**Problem details**
Look through the records below and give the number of lines holding the string "they", nothing more.

Top of Data extracts

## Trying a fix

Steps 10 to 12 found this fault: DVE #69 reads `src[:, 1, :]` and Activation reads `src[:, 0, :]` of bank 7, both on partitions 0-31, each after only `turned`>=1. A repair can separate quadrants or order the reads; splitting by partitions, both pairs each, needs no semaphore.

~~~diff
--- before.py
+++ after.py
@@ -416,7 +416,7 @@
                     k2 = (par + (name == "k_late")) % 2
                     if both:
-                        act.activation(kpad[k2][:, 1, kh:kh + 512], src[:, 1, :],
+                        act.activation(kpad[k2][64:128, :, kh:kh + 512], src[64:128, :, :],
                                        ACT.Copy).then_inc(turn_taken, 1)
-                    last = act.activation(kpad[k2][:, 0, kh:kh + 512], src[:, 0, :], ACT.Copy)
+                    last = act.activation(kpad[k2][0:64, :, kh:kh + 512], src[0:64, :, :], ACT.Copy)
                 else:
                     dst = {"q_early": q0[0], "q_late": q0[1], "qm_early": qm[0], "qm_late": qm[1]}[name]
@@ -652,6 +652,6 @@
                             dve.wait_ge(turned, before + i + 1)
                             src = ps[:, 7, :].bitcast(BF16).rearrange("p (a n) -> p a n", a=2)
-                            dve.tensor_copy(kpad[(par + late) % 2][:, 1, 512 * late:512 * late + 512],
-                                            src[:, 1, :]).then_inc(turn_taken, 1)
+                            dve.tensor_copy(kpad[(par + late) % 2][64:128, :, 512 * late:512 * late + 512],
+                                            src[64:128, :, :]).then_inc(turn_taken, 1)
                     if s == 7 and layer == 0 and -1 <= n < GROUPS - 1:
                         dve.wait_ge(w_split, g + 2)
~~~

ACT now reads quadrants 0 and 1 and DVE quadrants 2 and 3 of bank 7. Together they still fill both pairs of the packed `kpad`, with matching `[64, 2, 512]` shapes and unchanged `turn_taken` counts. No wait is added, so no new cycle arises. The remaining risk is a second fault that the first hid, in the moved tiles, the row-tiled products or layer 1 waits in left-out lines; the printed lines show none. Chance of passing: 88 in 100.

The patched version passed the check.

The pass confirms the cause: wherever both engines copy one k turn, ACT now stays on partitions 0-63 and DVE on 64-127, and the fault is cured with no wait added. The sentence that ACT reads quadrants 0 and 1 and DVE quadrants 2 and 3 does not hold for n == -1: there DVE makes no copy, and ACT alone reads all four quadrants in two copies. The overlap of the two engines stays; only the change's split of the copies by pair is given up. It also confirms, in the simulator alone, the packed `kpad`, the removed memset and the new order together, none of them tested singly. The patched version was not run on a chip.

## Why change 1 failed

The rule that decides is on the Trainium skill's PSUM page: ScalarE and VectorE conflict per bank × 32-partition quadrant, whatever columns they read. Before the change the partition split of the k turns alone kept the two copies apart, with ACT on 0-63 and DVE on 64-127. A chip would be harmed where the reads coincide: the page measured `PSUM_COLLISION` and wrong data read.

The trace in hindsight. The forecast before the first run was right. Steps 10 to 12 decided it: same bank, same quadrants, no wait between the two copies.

Bottom of Data extracts

**Result of this task**
2